Gadoon Textile Mills Limited (PSX: GADT) was established in 1988 as part of the larger Yunus Brother group. The latter was established in 1962 with businesses spanning textiles, cement and power generation. Gadoon Textiles primarily operates in the fiber spinning sector, manufacturing and processing cotton and man-made fibers; thus, catering to B2B clients.
A major shareholding of the company is with the associated companies, undertakings and related parties. This category solely includes Y.B Holdings (Pvt) Limited. A little over 21 percent is distributed with the local general public, followed by banks, DFIs and NBFIs that own nearly 8 percent of the shares. The directors, CEO, their spouses and minor children own less than 1 percent of the total shares of the company.
Historical operational performance
For the most part since FY08, Gadoon Textile Mills have witnessed positive growth rate in its topline, while profit margins reached a peak in FY11, after which they fell consistently before rising again in the last three years, i.e. FY17 and onwards.
In FY15, the company saw a 14.6 percent increase in its topline. By the start of the second quarter of FY15, the company was merged with Fazal Textile Mills Limited. However, cost of production stood to consume 95 of the revenue, leaving little room for other costs be covered. This was mostly dominated by raw material cost which made up more than 50 percent of the total cost of production. Although the price of raw material had reduced during the year, GADT “had to rationalize the higher cost of inventory in hand and therefore has written down to its net realizable value (NRV)”, charging Rs 317 million as expense.
Gadoon Textile Mills experienced a decline in sales revenue for the second time during FY16, since FY08. This was in line with the reduced global demand seen in 2016. It was particularly difficult for Pakistan as the local cotton crop was destroyed due to floods, which meant that imported raw material had to be procured. This kept the cost of production high as is the case with Gadoon Textile Mills. Its cost of production rose to consume almost 97 percent of the revenue. Although the rationale remains unexplained since raw material purchases has declined between FY15 and FY16, both in terms of rupee as well as a percentage of total cost. Despite the economies of scale kicking in, as per expectations, margins were low due to lower revenue.
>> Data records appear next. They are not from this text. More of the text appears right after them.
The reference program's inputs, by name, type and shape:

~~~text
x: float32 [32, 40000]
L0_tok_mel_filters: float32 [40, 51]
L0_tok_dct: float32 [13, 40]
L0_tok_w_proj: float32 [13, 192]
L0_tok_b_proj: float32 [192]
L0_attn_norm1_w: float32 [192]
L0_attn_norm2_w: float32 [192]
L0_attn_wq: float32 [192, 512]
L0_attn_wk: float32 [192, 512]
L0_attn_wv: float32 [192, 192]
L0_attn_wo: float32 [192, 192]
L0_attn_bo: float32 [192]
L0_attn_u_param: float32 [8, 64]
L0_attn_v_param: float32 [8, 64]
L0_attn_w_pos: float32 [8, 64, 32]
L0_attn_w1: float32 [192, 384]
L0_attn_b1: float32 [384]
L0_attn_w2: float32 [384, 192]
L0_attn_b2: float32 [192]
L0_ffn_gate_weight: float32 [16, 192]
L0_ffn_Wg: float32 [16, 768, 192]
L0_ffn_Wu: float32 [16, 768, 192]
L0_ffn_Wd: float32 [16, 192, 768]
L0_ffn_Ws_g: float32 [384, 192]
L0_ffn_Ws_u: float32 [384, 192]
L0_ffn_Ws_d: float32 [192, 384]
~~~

Some recovery was seen in FY17, as topline grew at more than 9 percent. Most of this incline was contributed by increase in local sales, as exports became uncompetitive; the country faced intense competition from regional players such as India, Bangladesh and Vietnam that offered prices below what players from Pakistan could. There was a decline in cost of production, which allowed gross margins to improve, while other income provided the boost to operating and net margins; bottomline clocked in at Rs807 million compared to a loss of Rs274 million in FY16. Other income mostly came from ‘realised gain on short-term investment’ and rebate on export sales.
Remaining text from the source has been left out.